Quell’esigenza vitale chiamata Lavoro
Alla fine è arrivata anche la condanna dell’Europa.
L’Italia non ha fatto abbastanza per abbattere le barriere, fisiche,
normative e psicologiche, per consentire l’ingresso alle persone con
disabilità nei normali percorsi lavorativi. Bocciatura che viene
confermata dai dati: il tasso di disoccupazione tra le persone con
disabilità sfiora l’80% e circa 600 mila domande di lavoro attendono
inevase negli uffici provinciali del collocamento mirato. Basta! Basta,
non smetteremo mai di gridarlo!
Dati, statistiche e numeri fanno ombra
alle persone, ai sogni d’indipendenza, di vita autonoma, di
autorealizzazione… Quante storie ho sentito, quante persone mi hanno
confessato i propri dolori e angosce, le paure, le delusioni… E’
veramente ora di dire basta. Il lavoro non si crea per decreto legge
quasi per magia, ma si possono ricreare le condizioni attraverso cui le
persone abbiano una possibilità. Gli under o over qualcosa (si tende a
categorizzare per età le fasce di popolazione più in difficoltà) con o
senza disabilità, in situazione di disagio o no, aspettano una risposta.
Mai come in questo periodo, per vicende personali e per situazioni che coinvolgono l’azienda che edita questo blog,
mi sono soffermato a pensare al lavoro. Sono riaffiorati i ricordi di
un passato in cui il lavoro mi ha salvato la vita. E’ stata la mia
medicina. Da quel letto in riabilitazione dove sono stato steso immobile
per molte settimane, non mi sarei forse più rialzato se non fosse stato
anche per un avveduto direttore che come cadeaux, accanto a qualche
chilo di Nutella, mi fece recapitare un computer.
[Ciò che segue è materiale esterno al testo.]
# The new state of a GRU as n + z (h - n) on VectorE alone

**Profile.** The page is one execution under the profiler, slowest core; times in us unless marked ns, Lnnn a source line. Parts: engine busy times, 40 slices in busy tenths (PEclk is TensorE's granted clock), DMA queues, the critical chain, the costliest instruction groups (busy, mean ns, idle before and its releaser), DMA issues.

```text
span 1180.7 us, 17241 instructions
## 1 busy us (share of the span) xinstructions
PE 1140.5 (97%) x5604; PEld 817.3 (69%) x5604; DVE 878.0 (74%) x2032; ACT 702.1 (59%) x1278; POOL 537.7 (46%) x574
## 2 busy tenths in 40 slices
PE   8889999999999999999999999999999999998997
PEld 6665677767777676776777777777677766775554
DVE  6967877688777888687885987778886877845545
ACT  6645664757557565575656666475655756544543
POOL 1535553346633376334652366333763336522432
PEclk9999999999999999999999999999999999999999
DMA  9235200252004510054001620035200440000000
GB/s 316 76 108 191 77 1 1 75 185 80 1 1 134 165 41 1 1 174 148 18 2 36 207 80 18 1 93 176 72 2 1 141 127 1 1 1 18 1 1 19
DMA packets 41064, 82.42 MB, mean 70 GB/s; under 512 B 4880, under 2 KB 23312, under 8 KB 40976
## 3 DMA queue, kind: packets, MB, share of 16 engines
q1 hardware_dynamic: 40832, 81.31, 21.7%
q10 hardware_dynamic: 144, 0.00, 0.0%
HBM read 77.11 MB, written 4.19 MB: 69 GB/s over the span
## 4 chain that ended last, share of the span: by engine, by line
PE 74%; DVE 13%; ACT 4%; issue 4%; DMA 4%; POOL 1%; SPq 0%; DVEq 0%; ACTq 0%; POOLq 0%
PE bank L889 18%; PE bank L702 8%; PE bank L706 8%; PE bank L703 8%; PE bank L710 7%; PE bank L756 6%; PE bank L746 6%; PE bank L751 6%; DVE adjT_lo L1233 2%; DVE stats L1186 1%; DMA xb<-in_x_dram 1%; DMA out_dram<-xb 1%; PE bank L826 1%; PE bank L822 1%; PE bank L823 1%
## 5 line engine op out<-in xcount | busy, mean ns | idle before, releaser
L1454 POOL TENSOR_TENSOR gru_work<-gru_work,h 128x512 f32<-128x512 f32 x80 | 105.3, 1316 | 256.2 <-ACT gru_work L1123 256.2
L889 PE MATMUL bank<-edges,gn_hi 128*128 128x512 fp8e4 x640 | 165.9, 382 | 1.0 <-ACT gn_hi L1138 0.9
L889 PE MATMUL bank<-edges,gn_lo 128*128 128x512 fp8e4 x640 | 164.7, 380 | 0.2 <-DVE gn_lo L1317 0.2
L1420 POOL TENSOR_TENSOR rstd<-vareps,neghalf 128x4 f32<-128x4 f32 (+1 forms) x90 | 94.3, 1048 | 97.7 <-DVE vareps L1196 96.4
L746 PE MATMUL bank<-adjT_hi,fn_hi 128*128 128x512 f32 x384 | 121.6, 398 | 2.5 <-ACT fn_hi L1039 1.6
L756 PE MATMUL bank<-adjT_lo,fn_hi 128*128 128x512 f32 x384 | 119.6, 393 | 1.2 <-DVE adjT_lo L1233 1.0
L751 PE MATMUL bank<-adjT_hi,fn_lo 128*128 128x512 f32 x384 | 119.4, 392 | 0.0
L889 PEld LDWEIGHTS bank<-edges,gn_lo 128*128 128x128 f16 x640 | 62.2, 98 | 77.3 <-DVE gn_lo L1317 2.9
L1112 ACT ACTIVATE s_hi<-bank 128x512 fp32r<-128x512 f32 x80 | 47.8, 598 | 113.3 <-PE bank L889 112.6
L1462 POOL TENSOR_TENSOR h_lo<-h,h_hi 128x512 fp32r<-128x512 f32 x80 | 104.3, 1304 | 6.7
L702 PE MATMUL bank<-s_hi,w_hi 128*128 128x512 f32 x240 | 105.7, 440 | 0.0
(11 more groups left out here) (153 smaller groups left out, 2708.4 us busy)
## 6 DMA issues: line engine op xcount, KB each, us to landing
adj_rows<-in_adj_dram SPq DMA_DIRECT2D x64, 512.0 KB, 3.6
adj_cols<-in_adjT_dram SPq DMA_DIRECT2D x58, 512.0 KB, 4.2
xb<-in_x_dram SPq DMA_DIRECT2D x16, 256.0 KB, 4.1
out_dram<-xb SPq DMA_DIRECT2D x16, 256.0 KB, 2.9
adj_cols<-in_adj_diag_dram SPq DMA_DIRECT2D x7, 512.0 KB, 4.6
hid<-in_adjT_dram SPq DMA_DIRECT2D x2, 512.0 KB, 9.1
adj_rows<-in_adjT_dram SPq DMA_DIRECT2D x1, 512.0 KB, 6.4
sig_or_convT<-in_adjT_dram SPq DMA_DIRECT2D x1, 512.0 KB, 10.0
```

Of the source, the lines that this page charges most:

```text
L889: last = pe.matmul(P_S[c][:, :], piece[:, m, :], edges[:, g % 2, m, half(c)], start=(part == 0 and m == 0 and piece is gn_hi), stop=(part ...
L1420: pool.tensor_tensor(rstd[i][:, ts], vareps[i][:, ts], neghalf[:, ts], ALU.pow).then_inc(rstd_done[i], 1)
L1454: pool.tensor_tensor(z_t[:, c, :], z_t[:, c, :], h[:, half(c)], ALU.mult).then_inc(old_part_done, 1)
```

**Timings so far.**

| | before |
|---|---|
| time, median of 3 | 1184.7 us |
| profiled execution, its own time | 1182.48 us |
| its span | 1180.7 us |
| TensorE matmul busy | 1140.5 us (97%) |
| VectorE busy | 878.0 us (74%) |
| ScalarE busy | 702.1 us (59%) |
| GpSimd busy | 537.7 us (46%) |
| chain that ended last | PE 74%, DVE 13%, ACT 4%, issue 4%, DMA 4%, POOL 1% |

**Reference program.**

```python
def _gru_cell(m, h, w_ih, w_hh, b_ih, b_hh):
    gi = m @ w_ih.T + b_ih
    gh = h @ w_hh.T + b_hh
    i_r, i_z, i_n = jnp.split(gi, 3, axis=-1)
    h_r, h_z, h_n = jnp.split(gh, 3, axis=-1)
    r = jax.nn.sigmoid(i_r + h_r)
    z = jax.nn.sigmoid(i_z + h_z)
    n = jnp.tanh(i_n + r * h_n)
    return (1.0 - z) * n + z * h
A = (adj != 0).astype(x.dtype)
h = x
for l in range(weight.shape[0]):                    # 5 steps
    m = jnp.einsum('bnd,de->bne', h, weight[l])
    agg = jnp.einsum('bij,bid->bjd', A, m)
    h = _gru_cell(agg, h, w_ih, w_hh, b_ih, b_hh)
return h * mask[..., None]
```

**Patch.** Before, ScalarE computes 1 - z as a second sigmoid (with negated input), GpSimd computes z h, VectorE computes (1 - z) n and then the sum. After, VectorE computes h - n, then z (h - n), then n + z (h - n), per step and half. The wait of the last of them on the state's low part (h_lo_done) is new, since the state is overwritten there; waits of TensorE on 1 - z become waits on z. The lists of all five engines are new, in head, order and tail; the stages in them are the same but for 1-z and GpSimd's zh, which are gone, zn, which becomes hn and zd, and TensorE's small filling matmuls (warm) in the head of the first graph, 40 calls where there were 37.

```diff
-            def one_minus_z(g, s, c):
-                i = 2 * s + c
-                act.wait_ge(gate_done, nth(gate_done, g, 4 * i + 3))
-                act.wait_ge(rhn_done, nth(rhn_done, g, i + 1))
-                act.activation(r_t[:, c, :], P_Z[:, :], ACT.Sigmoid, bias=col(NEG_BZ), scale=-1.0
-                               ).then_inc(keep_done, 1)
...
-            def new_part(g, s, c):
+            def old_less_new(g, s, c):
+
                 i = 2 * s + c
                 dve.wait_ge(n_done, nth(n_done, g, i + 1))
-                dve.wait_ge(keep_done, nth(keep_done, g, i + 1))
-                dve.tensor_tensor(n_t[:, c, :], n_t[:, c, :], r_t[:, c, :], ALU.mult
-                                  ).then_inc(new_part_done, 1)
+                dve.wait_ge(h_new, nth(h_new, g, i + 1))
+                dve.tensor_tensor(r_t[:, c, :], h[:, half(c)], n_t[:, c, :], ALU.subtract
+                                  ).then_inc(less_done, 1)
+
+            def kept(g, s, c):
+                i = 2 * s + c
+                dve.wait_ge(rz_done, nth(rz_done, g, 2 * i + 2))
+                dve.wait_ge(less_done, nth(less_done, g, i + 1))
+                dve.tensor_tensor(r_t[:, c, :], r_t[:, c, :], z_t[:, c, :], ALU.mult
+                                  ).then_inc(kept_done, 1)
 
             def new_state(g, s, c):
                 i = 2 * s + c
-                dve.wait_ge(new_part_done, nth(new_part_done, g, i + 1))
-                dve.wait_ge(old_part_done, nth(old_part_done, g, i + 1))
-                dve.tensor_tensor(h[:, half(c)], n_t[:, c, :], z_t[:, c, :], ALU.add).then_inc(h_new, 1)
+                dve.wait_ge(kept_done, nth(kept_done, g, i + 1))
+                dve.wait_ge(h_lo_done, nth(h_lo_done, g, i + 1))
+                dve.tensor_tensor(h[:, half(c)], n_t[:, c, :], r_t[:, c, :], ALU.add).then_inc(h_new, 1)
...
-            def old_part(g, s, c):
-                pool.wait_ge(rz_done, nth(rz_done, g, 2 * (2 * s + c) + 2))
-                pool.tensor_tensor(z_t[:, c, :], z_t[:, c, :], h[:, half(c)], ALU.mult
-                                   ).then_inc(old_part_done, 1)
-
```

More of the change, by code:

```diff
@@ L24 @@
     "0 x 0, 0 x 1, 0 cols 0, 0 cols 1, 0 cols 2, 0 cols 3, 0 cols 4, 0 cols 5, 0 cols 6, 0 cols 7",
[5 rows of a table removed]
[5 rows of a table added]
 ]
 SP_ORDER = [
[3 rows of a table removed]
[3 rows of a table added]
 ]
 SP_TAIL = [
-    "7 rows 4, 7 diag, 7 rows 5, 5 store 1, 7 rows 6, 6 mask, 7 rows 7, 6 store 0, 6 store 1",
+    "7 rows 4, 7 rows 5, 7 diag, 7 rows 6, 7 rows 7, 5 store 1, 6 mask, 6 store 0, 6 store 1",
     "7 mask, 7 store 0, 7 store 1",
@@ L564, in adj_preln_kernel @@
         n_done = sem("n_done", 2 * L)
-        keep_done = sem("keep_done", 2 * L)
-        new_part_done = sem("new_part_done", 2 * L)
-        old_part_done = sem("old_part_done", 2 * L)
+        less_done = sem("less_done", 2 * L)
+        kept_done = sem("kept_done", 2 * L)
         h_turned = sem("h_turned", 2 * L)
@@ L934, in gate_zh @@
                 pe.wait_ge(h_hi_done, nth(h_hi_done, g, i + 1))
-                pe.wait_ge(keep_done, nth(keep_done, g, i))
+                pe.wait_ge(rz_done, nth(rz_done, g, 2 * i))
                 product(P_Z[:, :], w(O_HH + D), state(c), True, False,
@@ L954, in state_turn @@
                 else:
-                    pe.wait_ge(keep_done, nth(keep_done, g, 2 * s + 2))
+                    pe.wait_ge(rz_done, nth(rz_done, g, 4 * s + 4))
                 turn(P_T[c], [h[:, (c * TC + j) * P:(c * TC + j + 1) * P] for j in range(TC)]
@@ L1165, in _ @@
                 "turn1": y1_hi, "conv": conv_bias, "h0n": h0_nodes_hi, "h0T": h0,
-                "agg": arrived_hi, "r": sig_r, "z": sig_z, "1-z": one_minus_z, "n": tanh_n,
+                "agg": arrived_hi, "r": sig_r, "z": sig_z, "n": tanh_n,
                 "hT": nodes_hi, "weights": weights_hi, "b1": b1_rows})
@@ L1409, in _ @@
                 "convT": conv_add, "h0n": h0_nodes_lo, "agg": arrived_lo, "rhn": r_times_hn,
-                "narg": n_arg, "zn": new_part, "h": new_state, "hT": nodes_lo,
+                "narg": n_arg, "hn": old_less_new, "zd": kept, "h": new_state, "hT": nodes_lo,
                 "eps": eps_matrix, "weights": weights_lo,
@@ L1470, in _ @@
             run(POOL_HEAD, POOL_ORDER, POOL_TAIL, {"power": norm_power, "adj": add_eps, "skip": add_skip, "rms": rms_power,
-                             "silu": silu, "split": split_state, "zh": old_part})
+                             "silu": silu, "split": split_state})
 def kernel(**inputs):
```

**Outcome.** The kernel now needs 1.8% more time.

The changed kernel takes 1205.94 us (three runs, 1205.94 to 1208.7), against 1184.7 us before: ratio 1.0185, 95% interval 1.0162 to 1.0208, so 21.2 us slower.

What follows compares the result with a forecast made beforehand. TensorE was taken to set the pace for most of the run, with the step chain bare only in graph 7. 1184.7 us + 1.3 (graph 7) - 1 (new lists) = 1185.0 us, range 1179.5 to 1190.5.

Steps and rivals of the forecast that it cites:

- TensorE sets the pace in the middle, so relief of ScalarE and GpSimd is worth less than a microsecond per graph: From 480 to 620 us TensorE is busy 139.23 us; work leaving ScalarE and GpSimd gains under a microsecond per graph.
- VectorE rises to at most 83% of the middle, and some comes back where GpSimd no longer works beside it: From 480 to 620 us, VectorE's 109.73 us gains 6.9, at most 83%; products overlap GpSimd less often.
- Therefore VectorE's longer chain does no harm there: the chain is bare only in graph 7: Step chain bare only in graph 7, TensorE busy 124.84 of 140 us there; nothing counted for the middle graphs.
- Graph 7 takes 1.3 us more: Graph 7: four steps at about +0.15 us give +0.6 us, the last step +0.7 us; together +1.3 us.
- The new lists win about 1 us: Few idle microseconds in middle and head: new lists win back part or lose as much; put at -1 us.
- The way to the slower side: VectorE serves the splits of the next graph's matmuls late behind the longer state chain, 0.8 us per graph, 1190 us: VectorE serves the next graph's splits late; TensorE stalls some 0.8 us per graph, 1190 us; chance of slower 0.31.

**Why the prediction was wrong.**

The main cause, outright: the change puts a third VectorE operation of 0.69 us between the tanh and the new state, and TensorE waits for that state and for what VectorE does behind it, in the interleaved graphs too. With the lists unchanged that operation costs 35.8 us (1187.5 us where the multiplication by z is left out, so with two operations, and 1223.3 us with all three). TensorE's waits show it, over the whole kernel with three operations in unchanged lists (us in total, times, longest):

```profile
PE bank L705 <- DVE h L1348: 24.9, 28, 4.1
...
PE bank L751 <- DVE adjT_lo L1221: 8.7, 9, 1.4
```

Un pc, la mia scrittura, il mio lavoro… ed è rinata la voglia di
reagire a una situazione che mi aveva portato a qualche passo dalla
morte. E’ difficile tornare a quei momenti senza che vengano i
lucciconi. Quando ti svegli e, di colpo, ti scopri inutile, un
mucchietto di carne che non si muove. Il tuo cervello che si avvicina
pericolosamente a stati depressivi. Amici e genitori cercano invano di
scacciare in un angolino i tuoi pensieri negativi: chi amerà mai un
paraplegico? come farò a mantenere me e un’eventuale famiglia? Poi
arriva la notte con i suoi silenzi, le sue ore che non passano mai e la
mano si avvicina al pacchetto di farmaci che un infermiere distratto ha
abbandonato sul comodino.
Il lavoro è vita, o almeno lo è stato per me. Undici anni fa, quando
ebbi il mio incidente, incontrai le persone giuste al momento giusto, un
editore, un direttore e dei colleghi che con grande intelligenza
capirono ciò che solo oggi riesco ad apprezzare. Scelsero
consapevolmente di darmi una seconda possibilità, regalandomi una
seconda esistenza. Scelsero allora di far di tutto per riavermi al più
presto in redazione. Un’ora alla settimana, poi mezza giornata, poi una
giornata intera. Ricordo il giorno in cui riuscii a fare ben tre ore nel
mio vecchio ufficio e poi dovetti trascorrere due giorni a letto con la
febbre perché avevo forzato troppo la mano e il mio corpo non riusciva a
seguire la mia voglia di vivere. Ma ero tornato a vivere… ed ero felice.